* **Assigned task**: Each entry is to be output precisely as it appears.

[Items from a data source]
........
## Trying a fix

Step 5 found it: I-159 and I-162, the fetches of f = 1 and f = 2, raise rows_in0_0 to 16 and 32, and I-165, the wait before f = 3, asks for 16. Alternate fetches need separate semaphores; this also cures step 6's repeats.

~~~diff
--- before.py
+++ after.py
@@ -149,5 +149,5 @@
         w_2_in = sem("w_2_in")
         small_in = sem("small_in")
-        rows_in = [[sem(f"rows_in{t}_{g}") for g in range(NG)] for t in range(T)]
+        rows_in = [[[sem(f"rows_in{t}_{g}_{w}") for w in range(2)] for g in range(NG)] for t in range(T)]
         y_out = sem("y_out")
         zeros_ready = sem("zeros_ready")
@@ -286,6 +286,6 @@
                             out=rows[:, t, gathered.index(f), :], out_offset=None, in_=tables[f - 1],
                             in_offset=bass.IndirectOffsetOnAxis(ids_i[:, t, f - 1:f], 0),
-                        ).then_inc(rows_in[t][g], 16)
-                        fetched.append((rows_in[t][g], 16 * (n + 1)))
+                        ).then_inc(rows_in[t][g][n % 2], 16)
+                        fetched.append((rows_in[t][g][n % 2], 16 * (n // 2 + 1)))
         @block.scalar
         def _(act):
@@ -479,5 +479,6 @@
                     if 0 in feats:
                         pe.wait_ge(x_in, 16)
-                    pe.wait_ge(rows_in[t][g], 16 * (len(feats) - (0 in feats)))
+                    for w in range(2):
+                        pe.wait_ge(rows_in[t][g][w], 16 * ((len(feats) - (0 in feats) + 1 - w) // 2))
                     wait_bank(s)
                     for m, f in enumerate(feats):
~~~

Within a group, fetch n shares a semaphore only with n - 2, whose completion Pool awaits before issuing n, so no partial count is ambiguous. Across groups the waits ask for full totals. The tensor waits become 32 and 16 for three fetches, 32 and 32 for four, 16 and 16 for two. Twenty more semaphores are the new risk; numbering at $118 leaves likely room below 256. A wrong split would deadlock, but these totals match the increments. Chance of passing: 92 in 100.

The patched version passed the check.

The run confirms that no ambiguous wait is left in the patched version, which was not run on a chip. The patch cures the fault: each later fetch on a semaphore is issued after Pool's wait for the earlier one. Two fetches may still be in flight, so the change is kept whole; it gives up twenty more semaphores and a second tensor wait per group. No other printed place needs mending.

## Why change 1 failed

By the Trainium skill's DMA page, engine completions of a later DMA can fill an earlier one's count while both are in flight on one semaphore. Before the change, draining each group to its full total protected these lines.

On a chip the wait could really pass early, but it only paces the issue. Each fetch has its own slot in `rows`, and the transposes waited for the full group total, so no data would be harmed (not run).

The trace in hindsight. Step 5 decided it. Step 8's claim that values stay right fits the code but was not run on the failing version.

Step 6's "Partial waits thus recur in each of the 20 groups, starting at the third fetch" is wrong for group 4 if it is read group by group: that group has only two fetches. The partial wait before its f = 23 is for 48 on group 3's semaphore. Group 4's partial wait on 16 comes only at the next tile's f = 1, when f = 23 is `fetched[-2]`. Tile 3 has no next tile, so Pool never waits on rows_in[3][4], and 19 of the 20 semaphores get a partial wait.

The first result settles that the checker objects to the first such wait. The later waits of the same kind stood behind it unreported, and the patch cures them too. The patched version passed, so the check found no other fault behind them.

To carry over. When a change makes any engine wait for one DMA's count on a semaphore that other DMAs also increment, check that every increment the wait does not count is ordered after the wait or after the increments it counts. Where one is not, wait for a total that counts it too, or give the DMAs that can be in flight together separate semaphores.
........
* **Expected output**:
## Trying a fix

Step 5 found it: I-159 and I-162, the fetches of f = 1 and f = 2, raise rows_in0_0 to 16 and 32, and I-165, the wait before f = 3, asks for 16. Alternate fetches need separate semaphores; this also cures step 6's repeats.

~~~diff
--- before.py
+++ after.py
@@ -149,5 +149,5 @@
         w_2_in = sem("w_2_in")
         small_in = sem("small_in")
-        rows_in = [[sem(f"rows_in{t}_{g}") for g in range(NG)] for t in range(T)]
+        rows_in = [[[sem(f"rows_in{t}_{g}_{w}") for w in range(2)] for g in range(NG)] for t in range(T)]
         y_out = sem("y_out")
         zeros_ready = sem("zeros_ready")
@@ -286,6 +286,6 @@
                             out=rows[:, t, gathered.index(f), :], out_offset=None, in_=tables[f - 1],
                             in_offset=bass.IndirectOffsetOnAxis(ids_i[:, t, f - 1:f], 0),
-                        ).then_inc(rows_in[t][g], 16)
-                        fetched.append((rows_in[t][g], 16 * (n + 1)))
+                        ).then_inc(rows_in[t][g][n % 2], 16)
+                        fetched.append((rows_in[t][g][n % 2], 16 * (n // 2 + 1)))
         @block.scalar
         def _(act):
@@ -479,5 +479,6 @@
                     if 0 in feats:
                         pe.wait_ge(x_in, 16)
-                    pe.wait_ge(rows_in[t][g], 16 * (len(feats) - (0 in feats)))
+                    for w in range(2):
+                        pe.wait_ge(rows_in[t][g][w], 16 * ((len(feats) - (0 in feats) + 1 - w) // 2))
                     wait_bank(s)
                     for m, f in enumerate(feats):
~~~

Within a group, fetch n shares a semaphore only with n - 2, whose completion Pool awaits before issuing n, so no partial count is ambiguous. Across groups the waits ask for full totals. The tensor waits become 32 and 16 for three fetches, 32 and 32 for four, 16 and 16 for two. Twenty more semaphores are the new risk; numbering at $118 leaves likely room below 256. A wrong split would deadlock, but these totals match the increments. Chance of passing: 92 in 100.

The patched version passed the check.

The run confirms that no ambiguous wait is left in the patched version, which was not run on a chip. The patch cures the fault: each later fetch on a semaphore is issued after Pool's wait for the earlier one. Two fetches may still be in flight, so the change is kept whole; it gives up twenty more semaphores and a second tensor wait per group. No other printed place needs mending.

## Why change 1 failed

By the Trainium skill's DMA page, engine completions of a later DMA can fill an earlier one's count while both are in flight on one semaphore. Before the change, draining each group to its full total protected these lines.

On a chip the wait could really pass early, but it only paces the issue. Each fetch has its own slot in `rows`, and the transposes waited for the full group total, so no data would be harmed (not run).

The trace in hindsight. Step 5 decided it. Step 8's claim that values stay right fits the code but was not run on the failing version.

Step 6's "Partial waits thus recur in each of the 20 groups, starting at the third fetch" is wrong for group 4 if it is read group by group: that group has only two fetches. The partial wait before its f = 23 is for 48 on group 3's semaphore. Group 4's partial wait on 16 comes only at the next tile's f = 1, when f = 23 is `fetched[-2]`. Tile 3 has no next tile, so Pool never waits on rows_in[3][4], and 19 of the 20 semaphores get a partial wait.

The first result settles that the checker objects to the first such wait. The later waits of the same kind stood behind it unreported, and the patch cures them too. The patched version passed, so the check found no other fault behind them.

To carry over. When a change makes any engine wait for one DMA's count on a semaphore that other DMAs also increment, check that every increment the wait does not count is ordered after the wait or after the increments it counts. Where one is not, wait for a total that counts it too, or give the DMAs that can be in flight together separate semaphores.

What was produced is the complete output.